Now we're cutting across the northern part of the Sargasso Sea, a calm, rainless vortex in the middle of the Atlantic. Another thing I've always wanted to see - another tick-mark for this trip. The weather is much better than yesterday, calm and sunny and very warm. Sailors have dreaded this area since the days of Columbus (or before - I'm reading a book called 1421 by Gavin Menzies, about the great Chinese expedition that explored the world between 1421 and 1423. They were here, of course, just like they were nearly everywhere else). One reason I'm glad we've got good strong diesel engines and don't have to rely on sails. Anyway, the surprise here is that there really is seaweed floating around. Not thick out here at the northern edge, but in streaks that look at first like some other ship (certainly not the Noordam, which works very hard at being environmentally friendly) has emptied its sewage tanks. But if you dare look more closely, it's just seaweed, the bladder sort that you see on rocks around Peggy's Cove and everywhere else. Kinda comforting, really, but surprising out here in a place that redefines nowhere for me.

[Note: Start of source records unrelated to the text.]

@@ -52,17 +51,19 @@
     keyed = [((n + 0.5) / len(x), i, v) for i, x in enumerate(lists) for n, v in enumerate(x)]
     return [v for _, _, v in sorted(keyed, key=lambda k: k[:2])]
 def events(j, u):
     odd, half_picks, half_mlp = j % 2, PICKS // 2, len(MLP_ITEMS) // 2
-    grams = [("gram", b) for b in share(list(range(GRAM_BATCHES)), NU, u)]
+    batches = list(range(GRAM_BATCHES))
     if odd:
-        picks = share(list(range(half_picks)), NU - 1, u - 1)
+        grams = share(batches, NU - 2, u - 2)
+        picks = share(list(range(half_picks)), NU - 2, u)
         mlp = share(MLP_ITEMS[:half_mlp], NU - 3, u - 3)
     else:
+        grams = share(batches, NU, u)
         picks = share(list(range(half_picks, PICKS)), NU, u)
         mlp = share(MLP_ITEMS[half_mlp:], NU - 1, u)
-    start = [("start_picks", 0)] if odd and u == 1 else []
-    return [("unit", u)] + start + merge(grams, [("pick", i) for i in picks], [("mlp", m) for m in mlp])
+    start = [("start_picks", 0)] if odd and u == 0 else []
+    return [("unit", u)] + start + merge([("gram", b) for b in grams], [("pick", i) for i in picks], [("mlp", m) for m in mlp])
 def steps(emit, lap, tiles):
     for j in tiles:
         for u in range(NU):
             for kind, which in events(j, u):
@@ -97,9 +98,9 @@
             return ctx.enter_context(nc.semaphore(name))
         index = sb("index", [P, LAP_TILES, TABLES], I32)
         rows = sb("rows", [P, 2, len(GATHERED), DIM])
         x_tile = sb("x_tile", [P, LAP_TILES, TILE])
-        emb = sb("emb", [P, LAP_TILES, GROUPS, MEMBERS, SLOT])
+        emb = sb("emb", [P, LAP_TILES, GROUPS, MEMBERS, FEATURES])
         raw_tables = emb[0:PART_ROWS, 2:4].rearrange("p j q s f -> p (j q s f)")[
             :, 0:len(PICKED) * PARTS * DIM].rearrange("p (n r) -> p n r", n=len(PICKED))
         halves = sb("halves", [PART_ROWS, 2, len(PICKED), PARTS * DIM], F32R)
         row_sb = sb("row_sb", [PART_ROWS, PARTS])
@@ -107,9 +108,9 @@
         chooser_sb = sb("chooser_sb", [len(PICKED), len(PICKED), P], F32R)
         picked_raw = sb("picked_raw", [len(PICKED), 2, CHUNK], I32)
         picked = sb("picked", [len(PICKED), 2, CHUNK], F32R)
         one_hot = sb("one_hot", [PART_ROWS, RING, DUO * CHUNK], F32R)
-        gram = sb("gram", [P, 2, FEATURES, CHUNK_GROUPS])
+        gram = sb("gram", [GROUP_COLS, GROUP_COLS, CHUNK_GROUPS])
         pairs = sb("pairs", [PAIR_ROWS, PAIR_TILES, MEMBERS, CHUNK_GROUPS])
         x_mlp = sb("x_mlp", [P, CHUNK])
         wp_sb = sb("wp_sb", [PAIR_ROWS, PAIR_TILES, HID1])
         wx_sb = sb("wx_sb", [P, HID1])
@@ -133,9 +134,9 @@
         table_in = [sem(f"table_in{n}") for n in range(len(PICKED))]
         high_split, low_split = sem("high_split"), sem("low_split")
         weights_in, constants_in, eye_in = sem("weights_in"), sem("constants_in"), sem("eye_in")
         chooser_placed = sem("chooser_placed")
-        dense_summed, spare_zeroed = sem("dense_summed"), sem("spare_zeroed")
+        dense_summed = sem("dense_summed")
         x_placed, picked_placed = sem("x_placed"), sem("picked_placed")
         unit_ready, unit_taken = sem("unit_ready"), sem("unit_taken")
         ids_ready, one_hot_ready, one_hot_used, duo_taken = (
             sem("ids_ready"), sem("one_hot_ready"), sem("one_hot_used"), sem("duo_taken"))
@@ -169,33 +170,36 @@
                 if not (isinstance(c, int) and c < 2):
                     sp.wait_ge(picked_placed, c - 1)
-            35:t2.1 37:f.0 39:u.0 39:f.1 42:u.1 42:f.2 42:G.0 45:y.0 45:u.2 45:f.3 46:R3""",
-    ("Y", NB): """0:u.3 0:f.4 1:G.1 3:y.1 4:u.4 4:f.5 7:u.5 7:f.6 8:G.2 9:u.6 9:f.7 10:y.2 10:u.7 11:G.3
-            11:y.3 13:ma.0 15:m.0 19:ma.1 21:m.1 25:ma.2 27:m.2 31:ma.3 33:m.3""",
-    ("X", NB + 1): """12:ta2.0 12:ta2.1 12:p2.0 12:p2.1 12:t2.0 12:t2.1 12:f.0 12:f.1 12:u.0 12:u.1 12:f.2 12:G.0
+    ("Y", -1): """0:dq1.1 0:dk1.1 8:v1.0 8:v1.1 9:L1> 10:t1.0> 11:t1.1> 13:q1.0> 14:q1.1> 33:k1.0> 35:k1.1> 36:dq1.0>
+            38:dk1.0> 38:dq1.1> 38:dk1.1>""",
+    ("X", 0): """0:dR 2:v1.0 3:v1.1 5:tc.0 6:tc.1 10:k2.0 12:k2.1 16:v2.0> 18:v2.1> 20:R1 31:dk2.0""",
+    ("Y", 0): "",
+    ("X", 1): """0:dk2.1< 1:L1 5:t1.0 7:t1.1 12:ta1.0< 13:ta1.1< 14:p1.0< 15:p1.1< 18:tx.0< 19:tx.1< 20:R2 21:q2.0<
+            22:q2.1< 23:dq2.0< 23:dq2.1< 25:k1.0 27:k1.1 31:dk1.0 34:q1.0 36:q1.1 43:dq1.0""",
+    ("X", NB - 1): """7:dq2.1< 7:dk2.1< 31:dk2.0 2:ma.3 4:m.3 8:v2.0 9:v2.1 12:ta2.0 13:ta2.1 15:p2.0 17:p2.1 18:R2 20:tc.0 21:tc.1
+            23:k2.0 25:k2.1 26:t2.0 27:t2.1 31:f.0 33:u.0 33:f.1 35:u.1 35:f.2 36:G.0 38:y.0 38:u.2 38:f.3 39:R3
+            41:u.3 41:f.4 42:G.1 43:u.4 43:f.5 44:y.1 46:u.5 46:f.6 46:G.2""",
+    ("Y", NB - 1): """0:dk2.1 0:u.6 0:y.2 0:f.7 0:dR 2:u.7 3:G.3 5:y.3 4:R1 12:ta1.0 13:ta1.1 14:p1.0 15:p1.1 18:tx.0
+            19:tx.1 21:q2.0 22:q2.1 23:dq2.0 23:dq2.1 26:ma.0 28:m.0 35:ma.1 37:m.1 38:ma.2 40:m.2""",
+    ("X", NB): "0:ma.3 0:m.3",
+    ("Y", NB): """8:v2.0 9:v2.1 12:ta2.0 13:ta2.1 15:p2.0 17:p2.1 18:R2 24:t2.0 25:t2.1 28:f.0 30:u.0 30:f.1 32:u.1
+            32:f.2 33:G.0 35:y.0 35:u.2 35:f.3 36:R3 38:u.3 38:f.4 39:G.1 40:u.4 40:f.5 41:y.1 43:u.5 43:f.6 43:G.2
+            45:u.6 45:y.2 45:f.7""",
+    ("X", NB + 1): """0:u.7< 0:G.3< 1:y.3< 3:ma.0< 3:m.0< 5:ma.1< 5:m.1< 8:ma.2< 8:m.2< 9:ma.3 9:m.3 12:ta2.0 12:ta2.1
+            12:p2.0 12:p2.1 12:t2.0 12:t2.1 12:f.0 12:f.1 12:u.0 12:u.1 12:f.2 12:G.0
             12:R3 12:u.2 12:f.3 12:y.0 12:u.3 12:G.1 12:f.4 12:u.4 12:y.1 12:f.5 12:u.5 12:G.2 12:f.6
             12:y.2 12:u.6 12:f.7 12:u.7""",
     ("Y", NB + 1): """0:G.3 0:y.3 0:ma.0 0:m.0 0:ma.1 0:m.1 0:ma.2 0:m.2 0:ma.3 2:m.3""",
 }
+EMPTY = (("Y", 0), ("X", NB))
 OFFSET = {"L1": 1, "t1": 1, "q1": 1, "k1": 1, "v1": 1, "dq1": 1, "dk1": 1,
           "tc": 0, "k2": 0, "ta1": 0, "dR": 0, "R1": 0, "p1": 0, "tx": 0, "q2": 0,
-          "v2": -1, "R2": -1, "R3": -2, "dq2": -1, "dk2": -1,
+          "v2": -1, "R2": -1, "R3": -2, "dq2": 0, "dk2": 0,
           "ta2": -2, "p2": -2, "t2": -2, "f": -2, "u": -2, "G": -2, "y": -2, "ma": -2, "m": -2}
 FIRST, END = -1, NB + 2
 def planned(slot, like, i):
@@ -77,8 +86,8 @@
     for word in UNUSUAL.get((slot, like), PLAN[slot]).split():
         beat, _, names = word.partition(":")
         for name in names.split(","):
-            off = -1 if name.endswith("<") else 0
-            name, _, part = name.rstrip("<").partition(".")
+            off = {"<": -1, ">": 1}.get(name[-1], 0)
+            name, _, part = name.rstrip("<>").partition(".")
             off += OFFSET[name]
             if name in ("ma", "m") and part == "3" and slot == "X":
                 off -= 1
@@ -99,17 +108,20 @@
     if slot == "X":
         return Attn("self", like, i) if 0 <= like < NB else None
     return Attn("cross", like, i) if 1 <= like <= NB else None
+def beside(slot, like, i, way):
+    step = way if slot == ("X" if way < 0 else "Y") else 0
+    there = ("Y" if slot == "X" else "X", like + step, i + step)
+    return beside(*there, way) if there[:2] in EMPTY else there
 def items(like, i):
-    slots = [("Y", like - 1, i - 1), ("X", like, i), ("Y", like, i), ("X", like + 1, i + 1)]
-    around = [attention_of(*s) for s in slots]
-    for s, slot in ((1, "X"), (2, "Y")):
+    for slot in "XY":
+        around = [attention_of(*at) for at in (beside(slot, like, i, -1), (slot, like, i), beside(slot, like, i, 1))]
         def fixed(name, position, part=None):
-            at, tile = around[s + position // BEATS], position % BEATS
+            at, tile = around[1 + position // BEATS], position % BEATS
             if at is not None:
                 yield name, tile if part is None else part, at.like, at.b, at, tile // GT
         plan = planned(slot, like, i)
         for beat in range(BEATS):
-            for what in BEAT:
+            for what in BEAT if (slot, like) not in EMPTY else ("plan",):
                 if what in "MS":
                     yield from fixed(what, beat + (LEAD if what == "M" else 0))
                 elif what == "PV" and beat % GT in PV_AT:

While we're at it, there have been a lot more surprises on this voyage:
  • Florence: how lovely it all is.
  • Pisa: more than just the tower. The whole area around the cathedral is lovely. The cathederal, started in 1063, is my favourite.
  • Monaco: all about money, but so clean.
  • Barcelona: I knew Gaudi's Sagrada Familia church would be wonderful, and it was, but his other stuff made me laugh with delight too.
  • Valencia: ladies making lace in the middle of a circle of needlework shops.
  • Cadiz: it felt like home. Not spectacular, but familiar in a way that makes me wonder if my Spanish ancestors lived there.
  • The Azores: green! and lovely, every inch. But too humid for me; I'd go moldy in a week. Pity. Otherwise I couldn't think of any place I'd rather live.
  • Ron in formal dress. You really can clean that guy up. Just wait until I can post a picture or two!

So it's a fine trip so far. I just hope my little warbler turns up.

2 comments:

Celal Birader said...

la dolce vita. must be nice.

Leslie Lewis said...

Not bad, but I began to realize I was the wrong sort of person for that life. I'd rather learn and have experiences than be entertained and pampered.